Assessment of the probabilities for evolutionary structural changes in protein folds

Juris Viksna *,1 and David Gilbert 2

1Institute of Mathematics and Computer Science, University of Latvia, Rainis boulevard 29, Riga LV-1459, Latvia and
2Bioinformatics Research Centre, Glasgow University, A416 Davidson Building, Glasgow G12 8QQ, UK.

*To whom correspondence should be addressed. Dr. Juris Viksna, E-mail: juris.viksna{at}mii.lu.lv


   Abstract

Motivation: The evolution of protein sequences can be described by a stepwise process, where each step involves changes of a few amino acids. In a similar manner the evolution of protein folds can be at least partially described by an analogous process, where each step involves comparatively simple changes affecting few secondary structure elements. A number of such evolution steps, justified by biologically confirmed examples, have previously been proposed by other researchers. However, unlike the situation with sequences, as far as we know there have been no attempts to estimate the comparative probabilities for different kinds of such structural changes.
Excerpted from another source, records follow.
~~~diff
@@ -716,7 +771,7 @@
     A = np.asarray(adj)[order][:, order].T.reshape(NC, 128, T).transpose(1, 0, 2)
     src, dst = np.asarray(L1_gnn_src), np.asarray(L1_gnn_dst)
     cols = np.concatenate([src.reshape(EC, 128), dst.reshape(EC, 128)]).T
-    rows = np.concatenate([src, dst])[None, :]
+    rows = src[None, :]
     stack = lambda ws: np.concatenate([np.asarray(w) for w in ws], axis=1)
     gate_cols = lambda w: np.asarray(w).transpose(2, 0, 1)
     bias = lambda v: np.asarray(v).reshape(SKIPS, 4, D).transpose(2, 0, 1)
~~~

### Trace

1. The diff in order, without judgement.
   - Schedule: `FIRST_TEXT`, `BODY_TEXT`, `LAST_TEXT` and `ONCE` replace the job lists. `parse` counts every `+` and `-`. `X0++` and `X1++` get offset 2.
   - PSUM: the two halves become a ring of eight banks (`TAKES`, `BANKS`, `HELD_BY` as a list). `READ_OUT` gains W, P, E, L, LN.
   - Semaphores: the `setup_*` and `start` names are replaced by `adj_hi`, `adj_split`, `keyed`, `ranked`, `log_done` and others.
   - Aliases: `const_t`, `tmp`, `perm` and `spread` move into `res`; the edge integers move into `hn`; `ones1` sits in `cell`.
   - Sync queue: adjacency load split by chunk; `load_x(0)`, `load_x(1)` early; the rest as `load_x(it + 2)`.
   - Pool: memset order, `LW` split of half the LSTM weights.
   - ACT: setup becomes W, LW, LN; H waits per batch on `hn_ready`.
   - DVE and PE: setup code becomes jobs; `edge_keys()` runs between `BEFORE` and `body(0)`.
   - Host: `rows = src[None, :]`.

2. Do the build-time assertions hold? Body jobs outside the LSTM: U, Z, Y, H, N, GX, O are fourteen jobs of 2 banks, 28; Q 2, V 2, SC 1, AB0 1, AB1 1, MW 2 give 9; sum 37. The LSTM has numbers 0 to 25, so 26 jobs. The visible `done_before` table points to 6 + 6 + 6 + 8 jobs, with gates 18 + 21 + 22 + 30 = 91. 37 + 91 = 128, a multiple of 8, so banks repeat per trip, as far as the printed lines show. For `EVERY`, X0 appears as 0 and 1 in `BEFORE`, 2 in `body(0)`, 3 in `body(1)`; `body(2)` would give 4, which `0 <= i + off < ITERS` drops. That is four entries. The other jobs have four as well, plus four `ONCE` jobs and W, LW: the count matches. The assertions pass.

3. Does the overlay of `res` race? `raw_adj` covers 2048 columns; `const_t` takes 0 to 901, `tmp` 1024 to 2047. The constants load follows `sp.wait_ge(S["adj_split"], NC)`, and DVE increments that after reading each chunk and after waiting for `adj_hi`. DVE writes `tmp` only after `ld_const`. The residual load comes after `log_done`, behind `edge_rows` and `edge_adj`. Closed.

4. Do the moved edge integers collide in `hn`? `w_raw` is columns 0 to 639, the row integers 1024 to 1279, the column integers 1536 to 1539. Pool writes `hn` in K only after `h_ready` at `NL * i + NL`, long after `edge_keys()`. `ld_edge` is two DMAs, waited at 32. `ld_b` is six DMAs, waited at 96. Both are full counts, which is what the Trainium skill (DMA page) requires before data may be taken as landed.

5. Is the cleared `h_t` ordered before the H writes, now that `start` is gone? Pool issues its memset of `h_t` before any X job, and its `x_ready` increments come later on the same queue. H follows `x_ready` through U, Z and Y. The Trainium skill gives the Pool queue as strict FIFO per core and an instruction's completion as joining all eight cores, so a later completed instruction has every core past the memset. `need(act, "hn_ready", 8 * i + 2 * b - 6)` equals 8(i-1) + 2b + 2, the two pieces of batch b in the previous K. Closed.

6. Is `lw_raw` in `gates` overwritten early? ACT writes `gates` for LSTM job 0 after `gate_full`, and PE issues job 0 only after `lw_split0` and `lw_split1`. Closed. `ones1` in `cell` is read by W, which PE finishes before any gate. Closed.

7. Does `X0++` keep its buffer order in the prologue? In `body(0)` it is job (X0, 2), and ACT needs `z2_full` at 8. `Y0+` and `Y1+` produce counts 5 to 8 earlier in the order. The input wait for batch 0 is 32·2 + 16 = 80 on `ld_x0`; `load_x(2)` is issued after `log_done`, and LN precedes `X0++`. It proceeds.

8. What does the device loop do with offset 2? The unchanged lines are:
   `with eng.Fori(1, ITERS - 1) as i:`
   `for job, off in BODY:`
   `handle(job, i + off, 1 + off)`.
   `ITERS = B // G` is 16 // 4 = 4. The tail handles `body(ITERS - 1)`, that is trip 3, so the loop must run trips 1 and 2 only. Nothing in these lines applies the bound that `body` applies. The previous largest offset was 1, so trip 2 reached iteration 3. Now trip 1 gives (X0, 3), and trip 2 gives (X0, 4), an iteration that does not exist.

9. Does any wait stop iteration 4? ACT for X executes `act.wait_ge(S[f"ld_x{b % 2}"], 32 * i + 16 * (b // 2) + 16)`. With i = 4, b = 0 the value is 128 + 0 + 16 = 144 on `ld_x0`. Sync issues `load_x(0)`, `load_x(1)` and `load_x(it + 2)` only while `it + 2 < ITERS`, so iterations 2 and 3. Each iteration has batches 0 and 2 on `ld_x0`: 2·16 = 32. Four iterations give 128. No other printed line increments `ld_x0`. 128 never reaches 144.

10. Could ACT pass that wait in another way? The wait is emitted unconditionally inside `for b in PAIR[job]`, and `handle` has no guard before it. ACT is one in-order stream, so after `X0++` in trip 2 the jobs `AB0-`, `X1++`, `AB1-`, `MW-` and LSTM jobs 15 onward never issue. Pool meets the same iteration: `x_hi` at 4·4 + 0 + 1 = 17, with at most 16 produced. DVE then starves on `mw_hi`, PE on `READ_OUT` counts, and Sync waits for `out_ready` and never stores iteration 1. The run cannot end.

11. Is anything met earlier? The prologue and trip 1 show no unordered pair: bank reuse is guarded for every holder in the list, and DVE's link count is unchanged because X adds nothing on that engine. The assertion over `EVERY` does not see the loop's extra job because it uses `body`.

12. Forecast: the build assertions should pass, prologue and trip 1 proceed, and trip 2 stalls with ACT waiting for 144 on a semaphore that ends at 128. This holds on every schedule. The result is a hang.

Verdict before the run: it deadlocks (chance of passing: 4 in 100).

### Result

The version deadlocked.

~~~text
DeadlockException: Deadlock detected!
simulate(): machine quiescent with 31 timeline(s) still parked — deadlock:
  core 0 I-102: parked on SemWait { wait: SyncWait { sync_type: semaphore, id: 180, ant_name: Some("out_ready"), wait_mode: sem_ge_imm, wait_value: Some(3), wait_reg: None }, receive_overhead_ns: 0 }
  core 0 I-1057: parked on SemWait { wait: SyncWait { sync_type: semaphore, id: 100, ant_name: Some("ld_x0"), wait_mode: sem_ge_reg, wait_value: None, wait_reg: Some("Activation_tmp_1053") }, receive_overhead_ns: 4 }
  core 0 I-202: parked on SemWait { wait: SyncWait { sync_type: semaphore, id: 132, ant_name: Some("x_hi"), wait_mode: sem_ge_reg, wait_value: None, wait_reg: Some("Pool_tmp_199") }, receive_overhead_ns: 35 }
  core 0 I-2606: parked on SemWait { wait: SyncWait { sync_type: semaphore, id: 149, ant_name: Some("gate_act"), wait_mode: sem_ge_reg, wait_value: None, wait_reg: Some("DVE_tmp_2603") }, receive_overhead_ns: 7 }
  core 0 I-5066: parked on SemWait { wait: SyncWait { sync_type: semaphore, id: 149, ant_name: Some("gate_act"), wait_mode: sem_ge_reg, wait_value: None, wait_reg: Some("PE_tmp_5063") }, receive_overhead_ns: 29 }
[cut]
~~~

Results: We have tried to assess the comparative probabilities for a number of known structural changes, and to relate the probabilities of such changes with the distance between protein sequences. We have formalised these structural changes using a topological representation of structures (TOPS) and have developed an algorithm for measuring structural distances which involve few evolutionary steps. The probabilities of structural changes then were estimated on the basis of all-against-all comparisons of the sequence and structure of protein domains from the CATH-95 representative set.

The results obtained are reasonably consistent for a number of different data subsets and permit the identification of several "most popular" types of evolutionary changes in protein structure. The results also suggest that alterations in protein structure are more likely to occur when the sequence similarity is more than 10% (the average similarity being around 6% for the datasets employed in this study), and that the distribution of probabilities of structural changes is fairly uniform within the interval of 15%–50% sequence similarity.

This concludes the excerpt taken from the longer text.